▶ [What you are asked to do]:
Counting the line with "c, p], pt0[r, a" as the last one, copy out the lines of the data exactly from the first onward.

▶ [Information supplied]:
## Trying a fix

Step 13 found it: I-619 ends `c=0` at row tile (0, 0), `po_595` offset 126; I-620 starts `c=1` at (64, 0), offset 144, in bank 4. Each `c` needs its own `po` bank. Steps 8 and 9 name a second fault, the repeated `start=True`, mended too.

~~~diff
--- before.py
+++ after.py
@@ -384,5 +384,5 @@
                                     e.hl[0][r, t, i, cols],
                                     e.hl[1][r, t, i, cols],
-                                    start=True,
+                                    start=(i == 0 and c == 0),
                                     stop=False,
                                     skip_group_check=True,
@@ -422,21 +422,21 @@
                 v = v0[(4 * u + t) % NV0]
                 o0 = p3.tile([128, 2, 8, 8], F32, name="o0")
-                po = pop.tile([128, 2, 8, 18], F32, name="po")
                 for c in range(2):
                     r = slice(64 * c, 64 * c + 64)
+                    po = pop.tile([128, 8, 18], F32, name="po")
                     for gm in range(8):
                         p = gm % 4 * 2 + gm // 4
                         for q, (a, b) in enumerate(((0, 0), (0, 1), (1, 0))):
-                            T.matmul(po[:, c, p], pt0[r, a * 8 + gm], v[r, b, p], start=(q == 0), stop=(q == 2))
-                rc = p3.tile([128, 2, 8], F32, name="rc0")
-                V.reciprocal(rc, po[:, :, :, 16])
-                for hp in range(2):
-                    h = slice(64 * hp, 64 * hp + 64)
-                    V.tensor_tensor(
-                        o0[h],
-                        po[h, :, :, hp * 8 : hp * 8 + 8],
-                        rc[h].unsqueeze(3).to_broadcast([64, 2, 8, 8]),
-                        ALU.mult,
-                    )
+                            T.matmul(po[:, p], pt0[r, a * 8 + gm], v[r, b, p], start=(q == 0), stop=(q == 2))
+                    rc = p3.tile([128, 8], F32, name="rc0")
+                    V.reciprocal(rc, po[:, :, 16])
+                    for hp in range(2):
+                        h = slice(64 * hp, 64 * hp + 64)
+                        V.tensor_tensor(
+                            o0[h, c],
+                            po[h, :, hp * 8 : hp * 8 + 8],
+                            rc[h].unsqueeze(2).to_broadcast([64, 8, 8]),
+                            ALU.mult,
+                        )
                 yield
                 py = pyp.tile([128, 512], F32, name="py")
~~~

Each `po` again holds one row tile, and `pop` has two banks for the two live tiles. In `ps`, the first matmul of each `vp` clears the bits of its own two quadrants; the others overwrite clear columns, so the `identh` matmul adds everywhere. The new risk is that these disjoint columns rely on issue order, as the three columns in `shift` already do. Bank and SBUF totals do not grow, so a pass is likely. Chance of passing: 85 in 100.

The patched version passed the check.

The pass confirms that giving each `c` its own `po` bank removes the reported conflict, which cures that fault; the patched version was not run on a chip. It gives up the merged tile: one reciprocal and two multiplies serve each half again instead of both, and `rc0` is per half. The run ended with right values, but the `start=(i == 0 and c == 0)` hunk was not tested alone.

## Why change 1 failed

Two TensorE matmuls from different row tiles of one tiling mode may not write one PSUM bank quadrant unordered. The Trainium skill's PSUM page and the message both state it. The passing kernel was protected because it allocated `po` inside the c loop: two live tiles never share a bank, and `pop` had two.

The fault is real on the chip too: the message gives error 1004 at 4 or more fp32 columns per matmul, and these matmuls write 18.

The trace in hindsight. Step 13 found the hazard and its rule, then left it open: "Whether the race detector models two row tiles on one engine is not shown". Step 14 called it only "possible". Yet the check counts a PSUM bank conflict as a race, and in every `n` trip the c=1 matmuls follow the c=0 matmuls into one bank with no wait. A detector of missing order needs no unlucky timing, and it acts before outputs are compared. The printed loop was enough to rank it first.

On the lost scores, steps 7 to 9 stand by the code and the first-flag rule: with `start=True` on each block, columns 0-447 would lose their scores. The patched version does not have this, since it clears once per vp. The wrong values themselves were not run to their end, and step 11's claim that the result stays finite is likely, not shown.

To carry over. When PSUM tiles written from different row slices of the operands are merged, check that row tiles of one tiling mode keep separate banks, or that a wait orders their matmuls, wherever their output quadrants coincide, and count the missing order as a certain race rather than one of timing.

▶ [Response for this exercise]:
## Trying a fix

Step 13 found it: I-619 ends `c=0` at row tile (0, 0), `po_595` offset 126; I-620 starts `c=1` at (64, 0), offset 144, in bank 4. Each `c` needs its own `po` bank. Steps 8 and 9 name a second fault, the repeated `start=True`, mended too.

~~~diff
--- before.py
+++ after.py
@@ -384,5 +384,5 @@
                                     e.hl[0][r, t, i, cols],
                                     e.hl[1][r, t, i, cols],
-                                    start=True,
+                                    start=(i == 0 and c == 0),
                                     stop=False,
                                     skip_group_check=True,
@@ -422,21 +422,21 @@
                 v = v0[(4 * u + t) % NV0]
                 o0 = p3.tile([128, 2, 8, 8], F32, name="o0")
-                po = pop.tile([128, 2, 8, 18], F32, name="po")
                 for c in range(2):
                     r = slice(64 * c, 64 * c + 64)
+                    po = pop.tile([128, 8, 18], F32, name="po")
                     for gm in range(8):
                         p = gm % 4 * 2 + gm // 4
                         for q, (a, b) in enumerate(((0, 0), (0, 1), (1, 0))):
-                            T.matmul(po[:, c, p], pt0[r, a * 8 + gm], v[r, b, p], start=(q == 0), stop=(q == 2))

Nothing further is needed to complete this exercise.